5'-end maturation of tRNA in aquifex aeolicus.

5'-End maturation of tRNA primary transcripts is thought to be ubiquitously catalyzed by ribonuclease P (RNase P), a ribonucleoprotein enzyme in the vast majority of organisms and organelles. In the hyperthermophilic bacterium Aquifex aeolicus, neither a gene for the RNA nor the protein component of bacterial RNase P has been identified in its sequenced genome. Here, we demonstrate the presence of an RNase P-like activity in cell lysates of A. aeolicus. Detection of activity was sensitive to the buffer conditions during cell lysis and partial purification, explaining why we failed to observe activity in the buffer system applied previously. RNase P-like activity of A. aeolicus depends on the presence of Mg2+ or Mn2+, persists at high temperatures, which inactivate RNase P enzymes from mesophilic bacteria, and is remarkably resistant to micrococcal nuclease treatment. While cellular RNA fractions from other Aquificales (A. pyrophilus, Hydrogenobacter thermophilus and Thermocrinis ruber) could be stimulated by bacterial RNase P proteins to catalyze tRNA 5'-end maturation, no such stimulation was observed with RNA from A. aeolicus. In conclusion, our results point to the possibility that RNase P-like activity in A. aeolicus is devoid of an RNA subunit or may include an RNA subunit with untypical features.

Structural basis of a ribozyme's thermostability: P1-L9 interdomain interaction in RNase P RNA.

For stability, many catalytic RNAs rely on long-range tertiary interactions, the precise role of each often being unclear. Here we demonstrate that one of the three interdomain architectural struts of RNase P RNA (P RNA) is the key to activity at higher temperatures: disrupting the P1-L9 helix-tetraloop interaction in P RNA of the thermophile Thermus thermophilus decreased activity at high temperatures in the RNA-alone reaction and at low Mg2+ concentrations in the holoenzyme reaction. Conversely, implanting the P1-P9 module of T. thermophilus in the P RNA from the mesophile Escherichia coli converted the latter RNA into a thermostable one. Moreover, replacing the E. coli P1-P9 elements with a pseudoknot module that mediates the homologous interaction in Mycoplasma P RNAs not only conferred thermostability upon E. coli P RNA but also increased its maximum turnover rate at 55 degrees C to the highest yet described for a P RNA ribozyme.

Thermostable RNase P RNAs lacking P18 identified in the Aquificales.

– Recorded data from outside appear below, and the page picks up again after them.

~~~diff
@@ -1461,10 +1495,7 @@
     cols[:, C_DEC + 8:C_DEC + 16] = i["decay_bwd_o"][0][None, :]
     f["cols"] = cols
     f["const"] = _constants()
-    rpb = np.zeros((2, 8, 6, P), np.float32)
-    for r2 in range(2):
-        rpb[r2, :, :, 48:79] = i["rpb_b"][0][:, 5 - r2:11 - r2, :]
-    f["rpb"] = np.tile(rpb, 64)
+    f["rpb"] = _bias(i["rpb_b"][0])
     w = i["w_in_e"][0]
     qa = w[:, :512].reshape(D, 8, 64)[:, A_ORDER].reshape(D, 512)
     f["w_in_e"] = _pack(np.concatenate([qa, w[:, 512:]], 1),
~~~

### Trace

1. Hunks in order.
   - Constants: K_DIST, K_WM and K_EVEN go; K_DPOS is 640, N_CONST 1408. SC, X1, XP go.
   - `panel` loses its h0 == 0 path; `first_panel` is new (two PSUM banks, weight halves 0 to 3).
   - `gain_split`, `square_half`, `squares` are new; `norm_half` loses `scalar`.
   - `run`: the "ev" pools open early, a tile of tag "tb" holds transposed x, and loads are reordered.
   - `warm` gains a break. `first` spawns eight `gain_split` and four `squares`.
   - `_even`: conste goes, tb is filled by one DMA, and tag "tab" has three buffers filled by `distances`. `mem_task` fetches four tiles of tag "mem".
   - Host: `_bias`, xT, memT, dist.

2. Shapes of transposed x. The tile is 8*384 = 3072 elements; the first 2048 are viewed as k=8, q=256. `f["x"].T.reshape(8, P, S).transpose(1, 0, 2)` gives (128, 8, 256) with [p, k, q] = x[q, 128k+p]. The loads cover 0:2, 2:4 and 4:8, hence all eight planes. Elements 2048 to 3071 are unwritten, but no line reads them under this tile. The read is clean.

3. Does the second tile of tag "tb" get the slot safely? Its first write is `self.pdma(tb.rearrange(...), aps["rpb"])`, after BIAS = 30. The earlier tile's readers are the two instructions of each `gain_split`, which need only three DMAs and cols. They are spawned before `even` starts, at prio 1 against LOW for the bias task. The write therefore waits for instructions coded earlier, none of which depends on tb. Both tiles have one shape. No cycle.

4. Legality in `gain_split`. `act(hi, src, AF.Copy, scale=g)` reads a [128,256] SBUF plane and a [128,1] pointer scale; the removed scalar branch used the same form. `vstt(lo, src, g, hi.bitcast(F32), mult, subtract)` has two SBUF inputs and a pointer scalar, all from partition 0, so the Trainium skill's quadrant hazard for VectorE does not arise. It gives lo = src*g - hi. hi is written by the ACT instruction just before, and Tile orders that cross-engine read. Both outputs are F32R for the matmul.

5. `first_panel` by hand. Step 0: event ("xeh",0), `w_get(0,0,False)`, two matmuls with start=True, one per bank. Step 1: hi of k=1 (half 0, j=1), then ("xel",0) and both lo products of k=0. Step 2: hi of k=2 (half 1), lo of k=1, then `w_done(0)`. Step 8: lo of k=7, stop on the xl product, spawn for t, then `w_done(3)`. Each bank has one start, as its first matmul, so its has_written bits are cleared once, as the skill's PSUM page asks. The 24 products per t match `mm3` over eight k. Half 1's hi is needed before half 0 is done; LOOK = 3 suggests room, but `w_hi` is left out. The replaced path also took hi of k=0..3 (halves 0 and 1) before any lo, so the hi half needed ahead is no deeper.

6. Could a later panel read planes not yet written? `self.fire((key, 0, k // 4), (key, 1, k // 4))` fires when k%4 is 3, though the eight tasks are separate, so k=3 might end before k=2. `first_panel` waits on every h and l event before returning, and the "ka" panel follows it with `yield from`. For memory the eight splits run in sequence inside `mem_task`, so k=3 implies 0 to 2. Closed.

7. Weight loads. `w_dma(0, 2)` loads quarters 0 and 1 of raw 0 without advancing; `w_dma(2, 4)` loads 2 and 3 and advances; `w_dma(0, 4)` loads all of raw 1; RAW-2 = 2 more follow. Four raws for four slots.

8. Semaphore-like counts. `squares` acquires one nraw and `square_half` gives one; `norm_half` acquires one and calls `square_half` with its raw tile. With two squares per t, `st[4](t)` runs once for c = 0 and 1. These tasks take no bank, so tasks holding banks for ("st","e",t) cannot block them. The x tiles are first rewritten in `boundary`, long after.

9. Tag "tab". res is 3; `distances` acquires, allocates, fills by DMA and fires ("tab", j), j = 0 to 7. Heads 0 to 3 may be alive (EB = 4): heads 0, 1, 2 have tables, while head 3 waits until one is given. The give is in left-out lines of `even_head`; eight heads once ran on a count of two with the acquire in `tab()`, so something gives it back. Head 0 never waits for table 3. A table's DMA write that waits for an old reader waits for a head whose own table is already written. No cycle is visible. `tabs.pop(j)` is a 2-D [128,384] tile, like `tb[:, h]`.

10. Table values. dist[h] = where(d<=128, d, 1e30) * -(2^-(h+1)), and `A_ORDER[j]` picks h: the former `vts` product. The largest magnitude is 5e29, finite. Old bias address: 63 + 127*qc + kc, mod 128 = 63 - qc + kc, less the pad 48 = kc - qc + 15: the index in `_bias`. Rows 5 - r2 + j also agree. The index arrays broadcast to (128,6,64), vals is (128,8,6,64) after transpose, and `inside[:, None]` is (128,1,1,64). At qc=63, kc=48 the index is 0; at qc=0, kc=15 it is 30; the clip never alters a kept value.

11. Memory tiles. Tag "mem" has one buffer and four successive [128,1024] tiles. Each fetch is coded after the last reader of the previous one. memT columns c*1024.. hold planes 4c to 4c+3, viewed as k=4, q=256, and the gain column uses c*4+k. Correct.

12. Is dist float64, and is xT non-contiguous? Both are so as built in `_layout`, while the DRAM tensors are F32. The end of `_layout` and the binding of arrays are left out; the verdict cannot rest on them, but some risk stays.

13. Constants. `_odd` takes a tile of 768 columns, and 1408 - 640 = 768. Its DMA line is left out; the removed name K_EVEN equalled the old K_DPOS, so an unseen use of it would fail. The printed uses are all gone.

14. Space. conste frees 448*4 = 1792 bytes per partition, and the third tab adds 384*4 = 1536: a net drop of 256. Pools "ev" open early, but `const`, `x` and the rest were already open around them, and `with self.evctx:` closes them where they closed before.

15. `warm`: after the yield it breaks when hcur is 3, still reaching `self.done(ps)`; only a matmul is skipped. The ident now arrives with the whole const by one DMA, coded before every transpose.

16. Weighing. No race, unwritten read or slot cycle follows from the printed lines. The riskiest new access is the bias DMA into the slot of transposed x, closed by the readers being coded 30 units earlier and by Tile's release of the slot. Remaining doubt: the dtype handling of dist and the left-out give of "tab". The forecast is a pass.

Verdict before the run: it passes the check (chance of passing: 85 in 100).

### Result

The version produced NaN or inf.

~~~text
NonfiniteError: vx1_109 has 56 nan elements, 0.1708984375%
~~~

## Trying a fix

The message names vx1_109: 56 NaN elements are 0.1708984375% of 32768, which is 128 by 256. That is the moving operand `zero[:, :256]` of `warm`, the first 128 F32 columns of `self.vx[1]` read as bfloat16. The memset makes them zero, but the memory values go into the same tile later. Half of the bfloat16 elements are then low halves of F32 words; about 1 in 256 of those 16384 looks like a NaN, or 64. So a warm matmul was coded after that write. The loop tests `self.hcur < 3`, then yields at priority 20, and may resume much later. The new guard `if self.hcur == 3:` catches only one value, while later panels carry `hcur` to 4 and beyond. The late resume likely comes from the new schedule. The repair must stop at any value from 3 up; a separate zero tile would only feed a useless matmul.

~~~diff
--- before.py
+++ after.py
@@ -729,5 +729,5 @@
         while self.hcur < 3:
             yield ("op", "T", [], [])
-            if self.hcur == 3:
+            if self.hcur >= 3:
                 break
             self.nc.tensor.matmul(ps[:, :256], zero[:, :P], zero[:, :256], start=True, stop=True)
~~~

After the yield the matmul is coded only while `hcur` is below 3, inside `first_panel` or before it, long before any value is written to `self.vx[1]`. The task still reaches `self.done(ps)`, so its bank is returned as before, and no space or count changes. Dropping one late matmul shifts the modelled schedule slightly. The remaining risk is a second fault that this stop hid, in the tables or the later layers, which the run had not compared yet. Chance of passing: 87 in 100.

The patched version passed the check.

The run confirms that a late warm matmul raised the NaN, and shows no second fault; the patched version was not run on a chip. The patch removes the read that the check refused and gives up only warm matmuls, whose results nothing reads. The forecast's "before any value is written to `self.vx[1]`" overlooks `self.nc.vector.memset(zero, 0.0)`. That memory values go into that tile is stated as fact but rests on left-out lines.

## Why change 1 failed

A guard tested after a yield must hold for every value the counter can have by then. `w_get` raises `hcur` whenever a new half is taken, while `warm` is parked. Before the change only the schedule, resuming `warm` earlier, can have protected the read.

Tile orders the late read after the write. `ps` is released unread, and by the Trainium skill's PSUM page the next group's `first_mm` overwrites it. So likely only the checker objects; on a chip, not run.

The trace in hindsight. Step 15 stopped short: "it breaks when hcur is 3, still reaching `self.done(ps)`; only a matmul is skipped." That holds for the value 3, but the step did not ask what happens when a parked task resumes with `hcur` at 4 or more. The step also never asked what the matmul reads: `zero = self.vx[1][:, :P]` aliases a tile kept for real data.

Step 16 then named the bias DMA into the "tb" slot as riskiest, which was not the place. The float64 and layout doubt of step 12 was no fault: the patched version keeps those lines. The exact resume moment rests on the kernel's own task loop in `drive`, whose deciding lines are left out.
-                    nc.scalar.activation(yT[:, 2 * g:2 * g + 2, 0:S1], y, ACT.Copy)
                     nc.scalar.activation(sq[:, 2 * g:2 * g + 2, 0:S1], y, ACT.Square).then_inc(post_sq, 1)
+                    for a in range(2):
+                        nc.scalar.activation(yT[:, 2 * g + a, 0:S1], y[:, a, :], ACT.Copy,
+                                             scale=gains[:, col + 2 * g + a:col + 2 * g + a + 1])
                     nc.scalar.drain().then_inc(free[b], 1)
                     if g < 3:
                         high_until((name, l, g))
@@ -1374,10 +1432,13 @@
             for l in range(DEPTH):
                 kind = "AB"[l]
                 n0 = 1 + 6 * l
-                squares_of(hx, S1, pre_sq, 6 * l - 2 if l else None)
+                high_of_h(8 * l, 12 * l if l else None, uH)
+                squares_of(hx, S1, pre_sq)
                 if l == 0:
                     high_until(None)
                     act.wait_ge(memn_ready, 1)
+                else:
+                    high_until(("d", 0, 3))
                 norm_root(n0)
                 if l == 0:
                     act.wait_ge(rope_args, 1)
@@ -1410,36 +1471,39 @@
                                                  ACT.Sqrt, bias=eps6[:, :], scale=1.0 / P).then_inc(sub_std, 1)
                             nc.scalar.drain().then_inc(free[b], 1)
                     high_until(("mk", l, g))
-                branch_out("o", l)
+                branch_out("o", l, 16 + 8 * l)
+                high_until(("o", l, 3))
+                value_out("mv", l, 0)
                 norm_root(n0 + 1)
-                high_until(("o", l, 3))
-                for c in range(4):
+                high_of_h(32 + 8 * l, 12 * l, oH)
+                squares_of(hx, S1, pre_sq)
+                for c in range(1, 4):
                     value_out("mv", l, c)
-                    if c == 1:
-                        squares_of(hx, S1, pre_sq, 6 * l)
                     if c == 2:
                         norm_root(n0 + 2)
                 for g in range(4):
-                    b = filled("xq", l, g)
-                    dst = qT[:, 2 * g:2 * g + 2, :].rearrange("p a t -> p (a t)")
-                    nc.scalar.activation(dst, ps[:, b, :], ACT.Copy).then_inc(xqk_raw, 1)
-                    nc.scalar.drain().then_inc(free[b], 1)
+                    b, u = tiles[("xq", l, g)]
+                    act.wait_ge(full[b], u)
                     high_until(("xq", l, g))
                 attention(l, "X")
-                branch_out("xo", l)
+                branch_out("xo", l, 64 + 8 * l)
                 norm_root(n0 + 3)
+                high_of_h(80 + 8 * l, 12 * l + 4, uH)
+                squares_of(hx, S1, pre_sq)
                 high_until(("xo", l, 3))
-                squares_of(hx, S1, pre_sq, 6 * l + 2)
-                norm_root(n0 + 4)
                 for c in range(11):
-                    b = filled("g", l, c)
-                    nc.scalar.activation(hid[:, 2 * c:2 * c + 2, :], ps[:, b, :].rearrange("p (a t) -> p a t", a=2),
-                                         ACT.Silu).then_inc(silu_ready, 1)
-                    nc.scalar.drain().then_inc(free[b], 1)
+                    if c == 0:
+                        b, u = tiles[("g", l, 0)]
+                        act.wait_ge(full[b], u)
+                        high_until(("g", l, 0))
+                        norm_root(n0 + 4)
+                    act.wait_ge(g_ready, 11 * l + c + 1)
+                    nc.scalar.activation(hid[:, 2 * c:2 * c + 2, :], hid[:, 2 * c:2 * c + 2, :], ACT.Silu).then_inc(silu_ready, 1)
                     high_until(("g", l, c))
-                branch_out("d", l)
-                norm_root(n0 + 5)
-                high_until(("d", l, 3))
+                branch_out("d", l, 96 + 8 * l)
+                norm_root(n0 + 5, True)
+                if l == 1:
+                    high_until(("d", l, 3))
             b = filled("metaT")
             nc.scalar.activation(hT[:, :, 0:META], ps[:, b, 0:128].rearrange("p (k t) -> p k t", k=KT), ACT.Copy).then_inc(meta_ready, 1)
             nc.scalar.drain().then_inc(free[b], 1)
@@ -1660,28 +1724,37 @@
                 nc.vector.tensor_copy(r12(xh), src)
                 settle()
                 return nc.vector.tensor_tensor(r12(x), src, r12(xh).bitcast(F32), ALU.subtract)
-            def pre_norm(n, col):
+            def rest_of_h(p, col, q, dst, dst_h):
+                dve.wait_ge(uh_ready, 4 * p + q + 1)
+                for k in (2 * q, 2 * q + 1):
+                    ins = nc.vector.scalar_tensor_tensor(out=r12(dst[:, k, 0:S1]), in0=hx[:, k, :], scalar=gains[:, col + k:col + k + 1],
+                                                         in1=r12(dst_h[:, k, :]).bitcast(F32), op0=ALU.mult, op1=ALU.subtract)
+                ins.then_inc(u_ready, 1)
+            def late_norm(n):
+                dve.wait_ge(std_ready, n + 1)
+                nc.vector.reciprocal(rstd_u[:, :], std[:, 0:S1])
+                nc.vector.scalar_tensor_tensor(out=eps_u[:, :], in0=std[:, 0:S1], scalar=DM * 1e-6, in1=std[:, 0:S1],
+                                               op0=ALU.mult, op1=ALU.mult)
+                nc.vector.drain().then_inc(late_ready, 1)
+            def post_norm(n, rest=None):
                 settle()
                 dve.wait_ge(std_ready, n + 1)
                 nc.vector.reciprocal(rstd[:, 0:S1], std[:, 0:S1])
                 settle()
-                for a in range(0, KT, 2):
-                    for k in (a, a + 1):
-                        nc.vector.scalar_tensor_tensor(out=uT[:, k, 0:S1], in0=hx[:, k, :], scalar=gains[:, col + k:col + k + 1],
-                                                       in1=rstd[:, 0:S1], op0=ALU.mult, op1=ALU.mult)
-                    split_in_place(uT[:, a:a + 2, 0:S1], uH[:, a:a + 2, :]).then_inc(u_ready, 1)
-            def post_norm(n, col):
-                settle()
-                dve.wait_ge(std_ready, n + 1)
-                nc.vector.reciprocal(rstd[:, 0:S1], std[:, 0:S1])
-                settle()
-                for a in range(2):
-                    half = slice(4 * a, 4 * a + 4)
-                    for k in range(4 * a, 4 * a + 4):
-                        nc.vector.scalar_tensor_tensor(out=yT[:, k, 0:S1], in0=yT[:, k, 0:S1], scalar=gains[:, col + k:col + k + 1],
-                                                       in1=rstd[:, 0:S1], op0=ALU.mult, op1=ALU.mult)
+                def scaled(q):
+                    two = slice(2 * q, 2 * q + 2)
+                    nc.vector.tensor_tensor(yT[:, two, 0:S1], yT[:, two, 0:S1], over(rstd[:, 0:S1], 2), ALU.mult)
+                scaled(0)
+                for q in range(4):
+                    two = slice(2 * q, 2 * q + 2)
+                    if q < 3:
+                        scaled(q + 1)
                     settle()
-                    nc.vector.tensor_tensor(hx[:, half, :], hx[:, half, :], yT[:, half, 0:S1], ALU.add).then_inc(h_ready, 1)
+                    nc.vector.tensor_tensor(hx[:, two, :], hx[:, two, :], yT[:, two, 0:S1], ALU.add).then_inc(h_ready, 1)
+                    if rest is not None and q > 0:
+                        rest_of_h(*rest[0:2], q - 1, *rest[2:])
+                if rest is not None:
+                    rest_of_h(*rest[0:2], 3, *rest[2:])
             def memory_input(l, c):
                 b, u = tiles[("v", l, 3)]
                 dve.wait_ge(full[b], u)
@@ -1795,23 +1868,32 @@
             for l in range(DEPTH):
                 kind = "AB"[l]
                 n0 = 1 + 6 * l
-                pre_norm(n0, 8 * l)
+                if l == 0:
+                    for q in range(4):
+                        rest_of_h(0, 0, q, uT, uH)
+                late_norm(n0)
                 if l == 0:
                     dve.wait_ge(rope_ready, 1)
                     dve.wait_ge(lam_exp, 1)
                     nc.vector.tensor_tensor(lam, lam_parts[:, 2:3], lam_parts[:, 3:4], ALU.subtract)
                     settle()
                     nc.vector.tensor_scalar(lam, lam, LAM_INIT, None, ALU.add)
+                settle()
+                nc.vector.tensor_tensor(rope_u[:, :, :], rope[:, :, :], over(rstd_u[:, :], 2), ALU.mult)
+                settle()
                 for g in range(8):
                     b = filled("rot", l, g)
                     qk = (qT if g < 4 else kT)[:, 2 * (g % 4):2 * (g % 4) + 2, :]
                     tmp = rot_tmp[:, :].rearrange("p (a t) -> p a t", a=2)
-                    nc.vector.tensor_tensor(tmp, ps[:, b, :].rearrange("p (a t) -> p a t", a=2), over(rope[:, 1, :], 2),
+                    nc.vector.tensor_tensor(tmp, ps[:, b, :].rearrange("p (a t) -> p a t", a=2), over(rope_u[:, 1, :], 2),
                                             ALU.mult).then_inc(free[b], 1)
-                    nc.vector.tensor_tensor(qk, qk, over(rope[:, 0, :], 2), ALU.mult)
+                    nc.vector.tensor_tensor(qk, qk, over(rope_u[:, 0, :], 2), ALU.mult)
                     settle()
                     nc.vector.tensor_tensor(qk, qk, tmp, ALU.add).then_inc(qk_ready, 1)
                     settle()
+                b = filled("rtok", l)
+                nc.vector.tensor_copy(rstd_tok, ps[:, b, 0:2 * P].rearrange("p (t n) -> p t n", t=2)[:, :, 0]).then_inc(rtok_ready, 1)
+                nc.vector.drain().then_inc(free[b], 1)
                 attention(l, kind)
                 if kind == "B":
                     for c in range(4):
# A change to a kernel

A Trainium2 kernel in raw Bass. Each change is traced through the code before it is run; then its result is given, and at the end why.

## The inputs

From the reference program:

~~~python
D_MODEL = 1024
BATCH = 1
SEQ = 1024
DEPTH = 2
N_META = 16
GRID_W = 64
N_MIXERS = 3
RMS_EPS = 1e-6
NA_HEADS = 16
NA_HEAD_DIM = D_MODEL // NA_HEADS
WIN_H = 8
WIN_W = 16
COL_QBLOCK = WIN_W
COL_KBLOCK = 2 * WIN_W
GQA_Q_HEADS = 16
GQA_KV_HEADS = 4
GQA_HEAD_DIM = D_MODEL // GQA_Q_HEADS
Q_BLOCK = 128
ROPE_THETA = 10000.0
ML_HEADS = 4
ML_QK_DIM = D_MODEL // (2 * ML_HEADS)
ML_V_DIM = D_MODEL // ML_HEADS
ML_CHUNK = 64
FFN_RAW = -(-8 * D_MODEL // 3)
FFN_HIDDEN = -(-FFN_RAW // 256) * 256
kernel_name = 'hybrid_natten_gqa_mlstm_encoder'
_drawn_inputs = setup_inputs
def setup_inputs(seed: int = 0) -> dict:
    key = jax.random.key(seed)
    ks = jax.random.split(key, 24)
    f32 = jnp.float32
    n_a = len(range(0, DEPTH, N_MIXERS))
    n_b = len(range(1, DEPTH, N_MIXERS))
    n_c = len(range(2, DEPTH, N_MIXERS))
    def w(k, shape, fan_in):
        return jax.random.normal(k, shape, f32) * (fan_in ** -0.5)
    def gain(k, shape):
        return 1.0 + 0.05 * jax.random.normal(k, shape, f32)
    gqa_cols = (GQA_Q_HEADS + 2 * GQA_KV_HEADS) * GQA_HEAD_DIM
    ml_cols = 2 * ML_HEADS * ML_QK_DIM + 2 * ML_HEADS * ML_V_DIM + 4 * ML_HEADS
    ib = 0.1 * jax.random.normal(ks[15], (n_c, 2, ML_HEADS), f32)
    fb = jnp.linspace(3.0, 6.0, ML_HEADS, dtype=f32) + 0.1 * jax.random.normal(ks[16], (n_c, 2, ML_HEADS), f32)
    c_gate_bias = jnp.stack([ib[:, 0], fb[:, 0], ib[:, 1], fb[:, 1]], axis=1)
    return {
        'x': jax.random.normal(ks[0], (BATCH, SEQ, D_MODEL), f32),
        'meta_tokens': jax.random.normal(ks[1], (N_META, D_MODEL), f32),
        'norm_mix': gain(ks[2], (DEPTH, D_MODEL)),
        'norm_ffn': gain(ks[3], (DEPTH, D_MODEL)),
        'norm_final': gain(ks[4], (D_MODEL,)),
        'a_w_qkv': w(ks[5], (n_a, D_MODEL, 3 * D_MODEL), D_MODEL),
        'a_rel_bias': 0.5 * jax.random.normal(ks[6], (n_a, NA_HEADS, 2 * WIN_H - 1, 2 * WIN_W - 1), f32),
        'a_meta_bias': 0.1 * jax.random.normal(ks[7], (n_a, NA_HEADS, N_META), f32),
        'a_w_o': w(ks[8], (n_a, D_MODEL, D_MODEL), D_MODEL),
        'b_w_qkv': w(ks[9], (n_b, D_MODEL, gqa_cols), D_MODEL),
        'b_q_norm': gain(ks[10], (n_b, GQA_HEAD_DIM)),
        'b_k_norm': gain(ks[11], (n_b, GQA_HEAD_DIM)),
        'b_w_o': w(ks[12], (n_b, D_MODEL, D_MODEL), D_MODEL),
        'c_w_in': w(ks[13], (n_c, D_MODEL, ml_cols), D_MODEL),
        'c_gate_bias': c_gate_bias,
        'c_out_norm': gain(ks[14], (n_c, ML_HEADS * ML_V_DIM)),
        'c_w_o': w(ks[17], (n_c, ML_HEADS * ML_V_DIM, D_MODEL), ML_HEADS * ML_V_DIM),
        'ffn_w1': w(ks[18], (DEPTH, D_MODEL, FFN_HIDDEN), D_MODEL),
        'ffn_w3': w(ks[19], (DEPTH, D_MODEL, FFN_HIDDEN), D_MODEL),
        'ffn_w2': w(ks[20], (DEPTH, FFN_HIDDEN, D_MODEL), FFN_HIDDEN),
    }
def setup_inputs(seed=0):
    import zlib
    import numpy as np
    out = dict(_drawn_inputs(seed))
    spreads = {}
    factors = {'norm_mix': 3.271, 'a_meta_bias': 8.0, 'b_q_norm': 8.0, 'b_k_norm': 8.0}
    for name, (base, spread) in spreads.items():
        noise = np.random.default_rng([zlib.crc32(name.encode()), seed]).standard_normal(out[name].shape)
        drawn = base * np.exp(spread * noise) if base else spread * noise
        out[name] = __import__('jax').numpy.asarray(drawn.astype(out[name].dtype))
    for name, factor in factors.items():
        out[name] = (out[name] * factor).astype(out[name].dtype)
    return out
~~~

The RNase P RNA (rnpB) and protein (rnpA) genes were identified in the two Aquificales Sulfurihydrogenibium azorense and Persephonella marina. In contrast, neither of the two genes has been found in the sequenced genome of their close relative, Aquifex aeolicus. As in most bacteria, the rnpA genes of S. azorense and P. marina are preceded by the rpmH gene coding for ribosomal protein L34. This genetic region, including several genes up- and downstream of rpmH, is uniquely conserved among all three Aquificales strains, except that rnpA is missing in A. aeolicus. The RNase P RNAs (P RNAs) of S. azorense and P. marina are active catalysts that can be activated by heterologous bacterial P proteins at low salt. Although the two P RNAs lack helix P18 and thus one of the three major interdomain tertiary contacts, they are more thermostable than Escherichia coli P RNA and require higher temperatures for proper folding. Related to their thermostability, both RNAs include a subset of structural idiosyncrasies in their S domains, which were recently demonstrated to determine the folding properties of the thermostable S domain of Thermus thermophilus P RNA. Unlike 16S rRNA phylogeny that has placed the Aquificales as the deepest lineage of the bacterial phylogenetic tree, RNase P RNA-based phylogeny groups S. azorense and P. marina with the green sulfur, cyanobacterial, and delta/epsilon proteobacterial branches.